Two weeks after she returned to her classroom in person, first and second grade teacher Andreanna Yanez-Vierra found herself working 10- to 11-hour days. Come quitting time, she said, teachers are “just physically and emotionally exhausted.”
Outside Hoover Elementary School in Burlingame, where students started their return to campuses in February, Yanez-Vierra begins her days at 8:30 a.m., more nurse than educator as she greets kids before taking their temperature.
After she gets her eight first graders sanitized and settled into their spaced out desks, Yanez-Vierra logs into Zoom to connect with the three students who remain in distance learning. She takes attendance, and in the afternoon does it all over again with her second graders.
While San Francisco and Oakland teachers who have just arrived back in their classrooms are now facing the hybrid learning reality many of them dreaded, around the Bay Area, teachers like Yanez-Vierra have already been juggling in-person and online students for months.
Trying to keep her distance learners on track while managing the students in her classroom is testing all the experience she has gained from 31 years of teaching. For example, she has to turn her laptop toward the students in the classroom so the two groups can see each other while they complete assignments. “Internet issues are always coming up,” she said. “Of course.”
Then there’s the way all the months of online school seem to have changed the kids.
“They’re just blank stares,” she said.
Online school came in bite-size chunks — live lessons were short, and kids could start and stop her recorded lessons whenever they felt like it. Distractions were constant. Now she says kids don’t have the stamina for two-plus hours of class.
“I have to put my tap shoes on and dance around a little bit before I can really wake them up,” Yanez-Vierra said.
Spending only a couple of hours a day with the kids in person, she has to spend much of that time teaching them basic classroom organizational skills they should have learned at the beginning of the year.
“All of those management pieces that happen in a classroom really didn’t happen at home,” she said. “It’s real evident when the kids come back to school, because papers are falling all over and they can’t find things.”
At least her students are remarkably good at keeping their masks on and staying away from one another.
Maintaining her distance from them is a different story.
“You get in the classroom and it’s kind of like, ‘I have to do this, I have to show them where this page is. Even though we were afraid of all that, now that the kids are with us, it’s kind of gone out the window,” she said. “We do what our heart tells us to do and you can’t stop that. It’s hard.”
Palo Alto kindergarten teacher Corey Potter, who has been back in her classroom since October, still struggles with social distancing. Masks make it impossible to hear students 6 feet away, she says.
“We’re put in a position every day of having to decide: ‘Do I move closer and put us both at risk just so I can hear what they’re saying?’ she said.
Potter is also juggling in-person and distance learners. Her classroom students come to school in the morning for a couple of hours, with distance learners joining for a 45-minute concurrent session. She meets with distance learners separately again in the afternoon.
Even after months of this balancing act, she estimates spending an extra eight hours each week on lesson planning. It’s not just developing lessons that work online and in-person, she says.

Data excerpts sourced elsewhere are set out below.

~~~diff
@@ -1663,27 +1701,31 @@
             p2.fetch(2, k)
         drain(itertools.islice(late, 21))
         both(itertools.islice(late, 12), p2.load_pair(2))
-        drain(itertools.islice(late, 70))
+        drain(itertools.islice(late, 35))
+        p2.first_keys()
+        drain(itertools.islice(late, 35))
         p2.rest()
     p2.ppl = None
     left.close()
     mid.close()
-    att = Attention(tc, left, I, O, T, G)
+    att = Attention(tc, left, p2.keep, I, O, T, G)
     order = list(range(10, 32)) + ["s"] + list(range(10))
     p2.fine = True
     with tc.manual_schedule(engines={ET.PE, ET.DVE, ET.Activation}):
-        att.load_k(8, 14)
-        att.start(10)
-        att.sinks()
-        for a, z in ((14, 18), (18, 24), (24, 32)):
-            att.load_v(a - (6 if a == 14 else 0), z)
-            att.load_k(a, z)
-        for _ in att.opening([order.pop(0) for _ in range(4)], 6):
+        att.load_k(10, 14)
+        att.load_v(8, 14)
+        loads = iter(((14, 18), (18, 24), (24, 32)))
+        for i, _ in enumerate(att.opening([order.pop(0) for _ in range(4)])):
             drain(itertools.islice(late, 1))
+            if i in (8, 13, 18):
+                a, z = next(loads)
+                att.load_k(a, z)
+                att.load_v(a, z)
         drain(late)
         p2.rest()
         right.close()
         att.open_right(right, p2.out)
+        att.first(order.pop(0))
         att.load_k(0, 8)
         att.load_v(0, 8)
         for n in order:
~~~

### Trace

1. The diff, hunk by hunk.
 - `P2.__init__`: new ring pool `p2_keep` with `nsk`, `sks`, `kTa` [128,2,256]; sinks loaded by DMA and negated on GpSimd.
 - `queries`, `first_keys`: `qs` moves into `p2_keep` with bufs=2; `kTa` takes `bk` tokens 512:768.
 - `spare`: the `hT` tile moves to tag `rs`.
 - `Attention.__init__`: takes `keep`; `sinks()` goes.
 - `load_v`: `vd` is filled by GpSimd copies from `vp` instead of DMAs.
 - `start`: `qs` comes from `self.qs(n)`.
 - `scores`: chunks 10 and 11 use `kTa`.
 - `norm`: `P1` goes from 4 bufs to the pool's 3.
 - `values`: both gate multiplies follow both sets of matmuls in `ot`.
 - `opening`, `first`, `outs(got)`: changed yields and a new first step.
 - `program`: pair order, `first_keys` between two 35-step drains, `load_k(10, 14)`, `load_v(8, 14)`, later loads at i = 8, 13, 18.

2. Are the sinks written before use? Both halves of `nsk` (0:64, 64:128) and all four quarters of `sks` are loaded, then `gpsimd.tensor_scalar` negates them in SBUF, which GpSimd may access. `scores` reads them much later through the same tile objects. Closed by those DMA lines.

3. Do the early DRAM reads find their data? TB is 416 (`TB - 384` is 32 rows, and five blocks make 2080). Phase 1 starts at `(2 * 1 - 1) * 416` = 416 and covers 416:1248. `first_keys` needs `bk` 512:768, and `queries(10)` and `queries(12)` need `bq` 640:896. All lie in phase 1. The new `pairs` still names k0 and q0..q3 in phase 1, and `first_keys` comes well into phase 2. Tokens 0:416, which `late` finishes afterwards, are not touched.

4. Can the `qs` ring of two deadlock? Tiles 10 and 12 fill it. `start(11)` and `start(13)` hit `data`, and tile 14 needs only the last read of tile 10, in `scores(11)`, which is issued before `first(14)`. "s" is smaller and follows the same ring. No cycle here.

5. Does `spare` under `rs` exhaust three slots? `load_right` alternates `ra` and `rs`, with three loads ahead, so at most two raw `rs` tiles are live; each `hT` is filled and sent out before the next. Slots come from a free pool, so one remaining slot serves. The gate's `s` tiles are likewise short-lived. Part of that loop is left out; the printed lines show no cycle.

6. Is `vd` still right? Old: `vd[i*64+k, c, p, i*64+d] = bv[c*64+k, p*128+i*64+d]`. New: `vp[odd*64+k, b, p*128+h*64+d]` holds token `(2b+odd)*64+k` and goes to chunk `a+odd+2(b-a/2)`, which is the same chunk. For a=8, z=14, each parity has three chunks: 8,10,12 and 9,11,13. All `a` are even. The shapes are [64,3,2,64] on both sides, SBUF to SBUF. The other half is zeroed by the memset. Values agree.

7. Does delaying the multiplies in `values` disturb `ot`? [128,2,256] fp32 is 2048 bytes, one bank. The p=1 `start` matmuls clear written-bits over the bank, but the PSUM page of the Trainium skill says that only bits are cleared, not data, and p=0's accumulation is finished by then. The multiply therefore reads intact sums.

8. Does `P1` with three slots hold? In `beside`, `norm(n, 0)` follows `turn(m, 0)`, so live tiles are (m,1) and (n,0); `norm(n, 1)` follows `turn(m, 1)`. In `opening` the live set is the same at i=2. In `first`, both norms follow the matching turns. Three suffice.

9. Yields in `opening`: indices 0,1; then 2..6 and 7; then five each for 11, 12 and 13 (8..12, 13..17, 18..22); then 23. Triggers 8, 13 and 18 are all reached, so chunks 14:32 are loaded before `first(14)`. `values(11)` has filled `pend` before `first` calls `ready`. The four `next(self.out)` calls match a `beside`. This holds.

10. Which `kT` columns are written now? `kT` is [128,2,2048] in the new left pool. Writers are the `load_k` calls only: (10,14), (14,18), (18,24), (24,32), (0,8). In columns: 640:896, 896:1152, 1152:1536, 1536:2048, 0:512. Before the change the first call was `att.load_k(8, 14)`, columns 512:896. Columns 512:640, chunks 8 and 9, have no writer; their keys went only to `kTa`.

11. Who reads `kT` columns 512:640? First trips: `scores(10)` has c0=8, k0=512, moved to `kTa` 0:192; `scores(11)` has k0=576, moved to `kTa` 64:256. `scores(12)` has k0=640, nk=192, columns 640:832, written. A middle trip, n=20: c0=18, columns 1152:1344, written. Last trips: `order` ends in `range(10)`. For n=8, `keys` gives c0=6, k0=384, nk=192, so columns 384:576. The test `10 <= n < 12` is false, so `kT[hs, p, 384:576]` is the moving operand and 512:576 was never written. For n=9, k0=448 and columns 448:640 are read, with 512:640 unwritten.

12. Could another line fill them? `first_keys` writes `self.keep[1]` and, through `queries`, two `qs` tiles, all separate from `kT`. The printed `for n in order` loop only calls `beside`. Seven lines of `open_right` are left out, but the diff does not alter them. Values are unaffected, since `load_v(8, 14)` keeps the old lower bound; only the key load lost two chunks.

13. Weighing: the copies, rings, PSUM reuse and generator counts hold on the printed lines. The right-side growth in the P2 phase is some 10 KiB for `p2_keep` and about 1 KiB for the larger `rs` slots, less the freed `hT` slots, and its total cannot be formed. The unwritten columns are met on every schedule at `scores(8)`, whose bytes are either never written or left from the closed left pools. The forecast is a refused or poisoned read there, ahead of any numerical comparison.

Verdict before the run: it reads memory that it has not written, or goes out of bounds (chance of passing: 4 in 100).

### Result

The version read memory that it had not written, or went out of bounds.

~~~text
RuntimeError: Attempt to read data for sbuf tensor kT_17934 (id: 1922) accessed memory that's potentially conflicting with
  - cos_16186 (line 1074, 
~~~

So much of how she previously taught relied on partner or group activities, and she can’t do any of that now.
“There’s a whole lot to keep organized,” she said. “To keep both groups in the same place in the curriculum is challenging.”
In Napa, third-grade teacher Courtney Garcia works with her distance learners in the morning and in-person students in the afternoon. She sees an upside to the hybrid model.
“Should a child that’s in person need to quarantine, they can easily switch over and be part of my virtual group,” Garcia said. “So none of my students are losing any sort of educational time.”
What’s a problem is not being able to hug the kids. “Especially when you’re so excited for them, when they’ve accomplished something and they come bopping over to you and you can’t hug them,” Garcia said. “That’s the worst part.”
Today, Yanez-Vierra has been back in the classroom for more than two months. In that time, she says, a staff member contracted COVID. She says teachers had to go back to working from home temporarily. (The district won’t confirm this, but its COVID dashboard shows one positive case in March.)
“The teachers were all at home and they had to Zoom in and the students were back in class,” Yanez-Vierra said. “It was really crazy.”
Otherwise most things are getting easier. She’s working fewer hours, and she says the kids are learning to stay organized at school.
“They can find something and get it ready so much quicker than those that are still at home — you know, they don’t have a desk, they don’t have a bin. Or maybe their parents haven’t printed out the PDF,” Yanez-Vierra said.
The kids who are now physically attending class are building their focus, too.
“They’ve started to develop that stamina again — paying attention, listening to somebody, looking with your eyes to see how someone feels — all of those important things were falling to the wayside,” Yanez-Vierra said.
While she’s finding her rhythm, she’s still not a fan of hybrid learning.
“We’re hoping that maybe the district figures out [hiring] a distance learning teacher or teachers to do that,” she said, “because it’s just nuts.”
At this point, Yanez-Vierra wants schools to reopen full time as soon as possible.
And she’s trying to convince the parents of her distance learners to send their kids in.